Clair de lune, per pianoforte e orchestra, op. 25, di Salvatore Sciarrino è gradevole e smaccatamente descrittivo: le varie famiglie di strumenti riproducono il brulicare della notte, con suoni onomatopeici; tintinnanti arpeggi del pianoforte vogliono palesemente essere raggi di luna.

In tutto il brano c’è una consequenzialità logica e strutturale e i vari piani sonori si stratificano con coerenza.

Sarah, di Paul Uy per soprano e orchestra, con testo di Gaston Compère, si articola in quattro momenti di bella vocalità, in cui la voce è usata in modo assolutamente tradizionale.

Il primo, Je serai reine, è una melodia tesa, con alcune intensità espressioniste; gli succede Le mythe, ampio e gradevole canto di cui fanno eco distorta prima gli archi, e, poi, tutta l’orchestra; Vertiges è un vero e proprio recitativo in dialettica tensione con l’orchestra; l’ultimo brano, Adieu, ripropone su sonorità cupe una nuova, ampia frase musicale che diventa ripetitiva, quasi monotona. L’insieme è di buona fattura, forse non di grande originalità.

La musica di Wolfgang Rihm, Schwarzer und roter Tanz, è proprio scritta pour epatér les bougeois; si nota un uso sapiente dell’orchestra, ma con troppi effettacci, alcuni dei quali di cattivo gusto.

Il ritmo è quello di una danza ossessiva: dapprima gli archetti dei contrabbassi, battuti sugli strumenti, accompagnano ripetute cellule sonore dei violoncelli; poi, passando per Bartok e Strawinsky, si giunge ad un bruttissimo finale, con dissonanze sgradevoli e gratuite.

Le musiche che abbiamo ascoltato erano, secondo noi, alcune belle, altre mal costruite, però siamo rimasti aggrappati al velluto del nostro palchetto per tutto il tempo, con il fiato sospeso.

In testa, insieme con i suoni, ruotavano miriadi di pensieri: discorsi estetici, tecnici e personali.

Ascoltare un compositore di oggi, per noi, è sempre emotivamente coinvolgente e ci domandiamo: «Perché lui ha fatto quella scelta? Perché ha rinunciato a quell’altra possibilità? E noi che cosa facciamo?».

E poi ascoltavamo il pubblico: momenti di stanchezza e di noia, con parlottii e raschiamenti di gola.

Poi, ancora, momenti magici di silenzio assoluto; e noi pensavamo: «Ecco adesso capiscono».

Forse questa è la strada per riuscire a comunicare, per non rimanere soli con un linguaggio artificiale e corporativistico (per non rimanere neppure ancorati ad un passato splendido, ma che è irrimediabilmente trascorso.

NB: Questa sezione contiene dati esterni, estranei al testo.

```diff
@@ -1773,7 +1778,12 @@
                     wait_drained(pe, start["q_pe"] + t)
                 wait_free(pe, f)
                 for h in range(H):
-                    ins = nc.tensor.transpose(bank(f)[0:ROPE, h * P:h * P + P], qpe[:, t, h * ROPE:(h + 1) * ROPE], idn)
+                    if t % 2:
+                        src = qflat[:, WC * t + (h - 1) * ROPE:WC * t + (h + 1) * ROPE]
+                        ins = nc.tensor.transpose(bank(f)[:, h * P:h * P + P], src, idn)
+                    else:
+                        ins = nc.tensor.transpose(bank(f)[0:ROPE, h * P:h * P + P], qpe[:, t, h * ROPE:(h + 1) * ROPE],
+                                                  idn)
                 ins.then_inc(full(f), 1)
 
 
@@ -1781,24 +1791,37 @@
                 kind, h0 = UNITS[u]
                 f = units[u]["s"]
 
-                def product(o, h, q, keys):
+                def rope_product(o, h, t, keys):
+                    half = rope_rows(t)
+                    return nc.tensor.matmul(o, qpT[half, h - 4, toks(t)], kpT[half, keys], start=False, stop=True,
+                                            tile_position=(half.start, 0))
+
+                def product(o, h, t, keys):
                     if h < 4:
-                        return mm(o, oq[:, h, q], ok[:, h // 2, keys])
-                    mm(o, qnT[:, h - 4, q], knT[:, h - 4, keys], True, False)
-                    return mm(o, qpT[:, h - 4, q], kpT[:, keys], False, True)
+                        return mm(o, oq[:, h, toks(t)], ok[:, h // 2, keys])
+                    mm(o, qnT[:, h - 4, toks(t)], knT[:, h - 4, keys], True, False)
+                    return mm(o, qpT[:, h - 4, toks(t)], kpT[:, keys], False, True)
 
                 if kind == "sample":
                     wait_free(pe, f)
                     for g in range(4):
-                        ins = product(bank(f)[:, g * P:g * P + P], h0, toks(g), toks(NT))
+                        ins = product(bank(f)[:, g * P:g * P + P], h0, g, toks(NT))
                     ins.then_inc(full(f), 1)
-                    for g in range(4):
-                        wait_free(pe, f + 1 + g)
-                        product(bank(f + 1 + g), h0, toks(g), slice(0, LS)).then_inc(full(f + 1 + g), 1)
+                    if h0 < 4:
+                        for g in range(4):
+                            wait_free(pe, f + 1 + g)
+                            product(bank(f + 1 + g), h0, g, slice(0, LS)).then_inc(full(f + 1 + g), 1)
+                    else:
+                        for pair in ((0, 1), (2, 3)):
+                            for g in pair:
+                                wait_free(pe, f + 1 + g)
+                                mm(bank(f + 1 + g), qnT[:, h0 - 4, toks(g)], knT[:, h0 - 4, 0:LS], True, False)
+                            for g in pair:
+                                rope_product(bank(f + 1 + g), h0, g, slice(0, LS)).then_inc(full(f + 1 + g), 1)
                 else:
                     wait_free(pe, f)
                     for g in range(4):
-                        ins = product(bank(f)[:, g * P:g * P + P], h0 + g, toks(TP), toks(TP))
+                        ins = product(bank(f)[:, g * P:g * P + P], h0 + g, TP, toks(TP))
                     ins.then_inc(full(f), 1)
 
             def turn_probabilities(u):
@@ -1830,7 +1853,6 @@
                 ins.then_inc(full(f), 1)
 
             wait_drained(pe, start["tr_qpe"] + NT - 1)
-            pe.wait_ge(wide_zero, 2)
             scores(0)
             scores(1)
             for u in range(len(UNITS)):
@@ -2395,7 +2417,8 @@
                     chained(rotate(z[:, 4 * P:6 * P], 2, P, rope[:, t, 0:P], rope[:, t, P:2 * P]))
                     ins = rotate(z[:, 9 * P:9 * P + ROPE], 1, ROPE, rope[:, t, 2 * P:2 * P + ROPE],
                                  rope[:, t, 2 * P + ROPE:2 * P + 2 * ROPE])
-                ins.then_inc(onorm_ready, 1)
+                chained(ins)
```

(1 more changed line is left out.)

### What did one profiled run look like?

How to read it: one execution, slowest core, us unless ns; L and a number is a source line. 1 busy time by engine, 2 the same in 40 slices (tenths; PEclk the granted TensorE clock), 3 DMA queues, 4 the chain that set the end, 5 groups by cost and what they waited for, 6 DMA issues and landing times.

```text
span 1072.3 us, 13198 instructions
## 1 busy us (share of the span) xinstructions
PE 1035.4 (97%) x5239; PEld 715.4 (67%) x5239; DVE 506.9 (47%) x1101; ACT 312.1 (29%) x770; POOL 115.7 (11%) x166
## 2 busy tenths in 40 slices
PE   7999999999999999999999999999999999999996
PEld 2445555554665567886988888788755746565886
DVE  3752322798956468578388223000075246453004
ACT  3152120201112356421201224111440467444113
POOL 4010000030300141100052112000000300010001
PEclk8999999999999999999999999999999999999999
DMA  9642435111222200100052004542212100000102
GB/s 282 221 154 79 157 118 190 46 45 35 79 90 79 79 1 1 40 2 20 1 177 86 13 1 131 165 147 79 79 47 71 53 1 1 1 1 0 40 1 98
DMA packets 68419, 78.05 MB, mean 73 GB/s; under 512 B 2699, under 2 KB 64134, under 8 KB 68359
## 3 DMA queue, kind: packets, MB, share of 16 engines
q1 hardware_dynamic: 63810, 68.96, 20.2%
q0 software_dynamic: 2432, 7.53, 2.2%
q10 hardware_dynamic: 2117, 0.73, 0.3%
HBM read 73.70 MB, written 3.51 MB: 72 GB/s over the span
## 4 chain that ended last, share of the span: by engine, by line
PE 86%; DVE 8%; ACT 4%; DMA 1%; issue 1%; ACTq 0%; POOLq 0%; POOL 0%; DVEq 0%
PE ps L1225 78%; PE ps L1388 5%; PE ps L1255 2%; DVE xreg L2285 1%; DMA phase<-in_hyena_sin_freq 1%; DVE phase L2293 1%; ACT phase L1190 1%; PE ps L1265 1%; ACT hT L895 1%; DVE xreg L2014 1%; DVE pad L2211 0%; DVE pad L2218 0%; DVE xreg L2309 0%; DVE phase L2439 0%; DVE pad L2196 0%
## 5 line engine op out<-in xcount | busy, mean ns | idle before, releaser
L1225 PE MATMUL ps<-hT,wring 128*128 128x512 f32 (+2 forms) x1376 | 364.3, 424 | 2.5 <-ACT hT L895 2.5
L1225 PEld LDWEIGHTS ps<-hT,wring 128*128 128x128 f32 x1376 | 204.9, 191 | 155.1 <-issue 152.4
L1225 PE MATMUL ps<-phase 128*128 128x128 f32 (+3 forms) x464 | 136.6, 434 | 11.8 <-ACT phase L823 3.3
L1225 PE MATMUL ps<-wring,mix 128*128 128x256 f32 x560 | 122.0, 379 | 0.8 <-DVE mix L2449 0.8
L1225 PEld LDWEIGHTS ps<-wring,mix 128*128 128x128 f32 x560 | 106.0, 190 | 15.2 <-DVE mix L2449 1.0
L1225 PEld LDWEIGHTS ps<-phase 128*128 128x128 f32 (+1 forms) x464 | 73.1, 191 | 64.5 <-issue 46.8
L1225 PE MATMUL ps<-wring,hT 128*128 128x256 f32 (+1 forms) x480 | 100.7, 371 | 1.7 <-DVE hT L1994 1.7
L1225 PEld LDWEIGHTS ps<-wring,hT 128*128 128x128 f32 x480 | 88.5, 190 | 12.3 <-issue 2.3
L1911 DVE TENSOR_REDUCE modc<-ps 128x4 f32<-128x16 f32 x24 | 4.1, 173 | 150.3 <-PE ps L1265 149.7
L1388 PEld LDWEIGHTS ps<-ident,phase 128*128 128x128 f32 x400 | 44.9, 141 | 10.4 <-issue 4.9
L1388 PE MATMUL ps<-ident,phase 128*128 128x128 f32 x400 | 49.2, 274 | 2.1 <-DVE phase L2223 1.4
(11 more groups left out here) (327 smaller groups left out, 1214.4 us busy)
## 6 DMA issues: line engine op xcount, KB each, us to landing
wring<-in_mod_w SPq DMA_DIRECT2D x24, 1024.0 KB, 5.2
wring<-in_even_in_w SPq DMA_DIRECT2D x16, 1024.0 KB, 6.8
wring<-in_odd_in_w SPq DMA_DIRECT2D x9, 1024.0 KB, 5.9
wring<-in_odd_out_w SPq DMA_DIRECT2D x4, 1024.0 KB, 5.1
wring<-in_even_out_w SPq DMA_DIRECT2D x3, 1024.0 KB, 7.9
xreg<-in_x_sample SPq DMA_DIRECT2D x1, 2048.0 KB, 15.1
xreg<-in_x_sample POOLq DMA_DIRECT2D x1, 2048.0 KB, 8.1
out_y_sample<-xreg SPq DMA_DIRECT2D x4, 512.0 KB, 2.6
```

O invece bisogna rimanere legati a quel passato? Qual è il linguaggio musicale che nella nostra cultura, il bambino introietta fin dalla nascita? La mamma canta melodie che si basano sulla dominante, sottodominante, sensibile e tonica.

Questa è una prigionia? È giusto ribellarsi a questo linguaggio? È corretto seguire Webern, Schoenberg, Boulez, Cage? Se abbiamo introiettato la scala diatonica, anche i compositori all’avanguardia fischiettano melodie costruite su queste mentre si fanno la barba o si passano rossetto sulle labbra, in bagno, è giusto che tradiscano la loro nudità?